In Akerlof and Kranton's identity economics framework, a person's utility depends on...
AOnly their own material consumption, as in standard theory
BTheir own material consumption, their social category, the prescriptions (norms) associated with that category, and the deviation between their actual behavior and those prescriptions
CHow much they earn relative to others in their social group
DTheir position in a social hierarchy determined by wealth alone
The identity utility function has three components beyond standard material payoffs: (1) the person's social category assignment, (2) the prescriptions — behavioral norms that define what members of each category should do, and (3) identity utility that increases with conformity to prescriptions and decreases with deviation. A man who becomes a nurse may earn a good salary (high material utility) but suffer identity disutility if his social category prescribes that men should not do 'women's work.' This framework explains why people forgo material gains to maintain identity consistency.
Question 2 True / False
Identity economics predicts that increasing financial incentives will always overcome identity-based resistance to behavioral change.
TTrue
FFalse
Answer: False
Identity utility can be strong enough to offset substantial material incentives. If conforming to group norms (e.g., not 'acting white' in certain peer groups, or maintaining masculine identity by avoiding female-coded work) provides enough identity utility, no feasible material incentive will change behavior. Moreover, explicit incentives can sometimes backfire by making the identity violation more salient — paying a man extra to take a nursing job may highlight rather than resolve the identity conflict. The model predicts that interventions targeting identity (changing which social category feels relevant, or shifting the prescriptions associated with a category) can be more effective than financial incentives alone.
Question 3 Short Answer
How does identity economics explain occupational segregation by gender beyond the standard discrimination and human capital explanations?

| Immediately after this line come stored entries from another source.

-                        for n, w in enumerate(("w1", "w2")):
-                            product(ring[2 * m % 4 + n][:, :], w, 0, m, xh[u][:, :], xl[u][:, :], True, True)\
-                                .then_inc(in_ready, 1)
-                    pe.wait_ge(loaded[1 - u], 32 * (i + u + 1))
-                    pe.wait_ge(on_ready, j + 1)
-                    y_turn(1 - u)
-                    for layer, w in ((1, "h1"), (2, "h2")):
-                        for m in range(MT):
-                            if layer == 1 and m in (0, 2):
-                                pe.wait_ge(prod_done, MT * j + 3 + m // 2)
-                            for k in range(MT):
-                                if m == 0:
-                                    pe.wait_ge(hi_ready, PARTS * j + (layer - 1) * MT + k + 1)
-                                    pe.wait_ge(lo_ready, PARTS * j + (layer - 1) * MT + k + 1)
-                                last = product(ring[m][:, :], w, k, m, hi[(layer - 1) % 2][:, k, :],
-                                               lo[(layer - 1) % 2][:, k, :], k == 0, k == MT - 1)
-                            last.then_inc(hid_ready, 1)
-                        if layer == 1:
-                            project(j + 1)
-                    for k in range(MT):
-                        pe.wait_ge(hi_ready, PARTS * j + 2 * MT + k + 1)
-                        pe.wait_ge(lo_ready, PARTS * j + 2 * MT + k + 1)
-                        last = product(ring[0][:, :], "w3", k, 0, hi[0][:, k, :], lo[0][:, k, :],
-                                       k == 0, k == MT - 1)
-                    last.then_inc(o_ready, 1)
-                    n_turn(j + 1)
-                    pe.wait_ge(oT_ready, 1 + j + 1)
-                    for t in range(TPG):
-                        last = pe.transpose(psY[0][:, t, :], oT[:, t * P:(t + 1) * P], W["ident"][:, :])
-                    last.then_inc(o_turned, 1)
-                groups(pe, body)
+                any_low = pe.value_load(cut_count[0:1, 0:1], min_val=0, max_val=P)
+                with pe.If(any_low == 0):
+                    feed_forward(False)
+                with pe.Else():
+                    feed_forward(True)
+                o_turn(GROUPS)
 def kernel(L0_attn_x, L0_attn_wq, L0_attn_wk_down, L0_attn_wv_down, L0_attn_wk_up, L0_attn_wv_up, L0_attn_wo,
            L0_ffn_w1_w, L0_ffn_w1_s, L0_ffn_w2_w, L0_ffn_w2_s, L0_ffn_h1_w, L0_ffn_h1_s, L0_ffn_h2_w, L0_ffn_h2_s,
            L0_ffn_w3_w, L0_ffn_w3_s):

Think about your answer, then reveal below.
Model answer: Standard explanations attribute occupational segregation to employer discrimination (demand-side) or differences in human capital accumulation (supply-side). Identity economics adds a third mechanism: workers self-select out of occupations that conflict with their gender identity, even absent discrimination or skill differences. If social norms prescribe that certain jobs are 'for men' or 'for women,' entering a cross-typed occupation imposes identity disutility — a psychological cost from violating category prescriptions. This explains why segregation persists even when explicit discrimination is reduced and women have equal education: the identity costs of entering male-dominated fields (and vice versa) remain. It also explains why desegregation often requires changing norms (what 'women do') rather than just removing barriers.

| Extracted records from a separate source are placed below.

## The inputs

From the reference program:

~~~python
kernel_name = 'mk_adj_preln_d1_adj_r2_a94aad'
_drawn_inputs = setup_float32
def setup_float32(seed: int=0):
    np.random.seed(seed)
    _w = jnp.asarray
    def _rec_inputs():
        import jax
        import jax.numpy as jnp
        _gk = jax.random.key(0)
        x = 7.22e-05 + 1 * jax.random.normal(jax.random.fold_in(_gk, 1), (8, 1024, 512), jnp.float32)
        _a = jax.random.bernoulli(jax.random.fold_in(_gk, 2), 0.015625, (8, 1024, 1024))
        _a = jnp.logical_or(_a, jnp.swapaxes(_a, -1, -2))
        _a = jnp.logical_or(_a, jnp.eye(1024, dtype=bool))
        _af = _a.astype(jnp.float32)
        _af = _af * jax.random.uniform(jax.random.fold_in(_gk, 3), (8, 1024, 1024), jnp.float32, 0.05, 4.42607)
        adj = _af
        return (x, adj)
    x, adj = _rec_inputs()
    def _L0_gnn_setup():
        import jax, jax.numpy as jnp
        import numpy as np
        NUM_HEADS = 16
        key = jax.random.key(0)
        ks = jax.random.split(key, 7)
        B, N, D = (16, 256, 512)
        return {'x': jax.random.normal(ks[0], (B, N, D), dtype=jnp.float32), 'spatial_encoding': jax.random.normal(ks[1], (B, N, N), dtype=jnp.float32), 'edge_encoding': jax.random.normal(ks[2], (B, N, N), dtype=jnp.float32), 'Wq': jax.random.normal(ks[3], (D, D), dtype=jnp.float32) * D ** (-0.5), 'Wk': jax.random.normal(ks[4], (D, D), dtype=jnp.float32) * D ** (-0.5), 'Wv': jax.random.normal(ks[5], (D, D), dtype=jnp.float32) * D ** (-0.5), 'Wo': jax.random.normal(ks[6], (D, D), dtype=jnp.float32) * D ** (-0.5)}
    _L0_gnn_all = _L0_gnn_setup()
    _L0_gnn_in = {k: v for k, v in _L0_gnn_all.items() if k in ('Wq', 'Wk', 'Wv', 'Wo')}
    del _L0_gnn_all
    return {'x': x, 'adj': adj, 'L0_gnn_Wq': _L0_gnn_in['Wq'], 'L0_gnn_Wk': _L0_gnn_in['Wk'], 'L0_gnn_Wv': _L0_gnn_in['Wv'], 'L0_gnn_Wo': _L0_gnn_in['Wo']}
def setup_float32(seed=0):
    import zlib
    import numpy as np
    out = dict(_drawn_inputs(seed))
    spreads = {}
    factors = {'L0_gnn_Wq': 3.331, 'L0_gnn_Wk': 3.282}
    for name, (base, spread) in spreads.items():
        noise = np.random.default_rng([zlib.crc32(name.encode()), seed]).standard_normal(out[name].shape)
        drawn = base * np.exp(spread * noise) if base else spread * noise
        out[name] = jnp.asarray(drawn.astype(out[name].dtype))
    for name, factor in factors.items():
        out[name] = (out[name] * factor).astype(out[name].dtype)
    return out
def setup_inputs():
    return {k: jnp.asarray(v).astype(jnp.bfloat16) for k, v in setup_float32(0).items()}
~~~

Akerlof and Kranton formalize this by showing that in equilibrium, workers sort into gender-typed occupations even when firms are non-discriminatory and workers have identical skills. The identity payoff from conforming to prescriptions supplements wages in gender-typical occupations and subtracts from wages in cross-typed occupations, producing segregation as a rational response to identity incentives. Policy implications include the importance of role models (who shift prescriptions by demonstrating that crossing category boundaries is normatively acceptable) and the potentially self-reinforcing nature of segregation (fewer women in engineering makes engineering feel more 'male,' increasing identity costs for women who consider entering).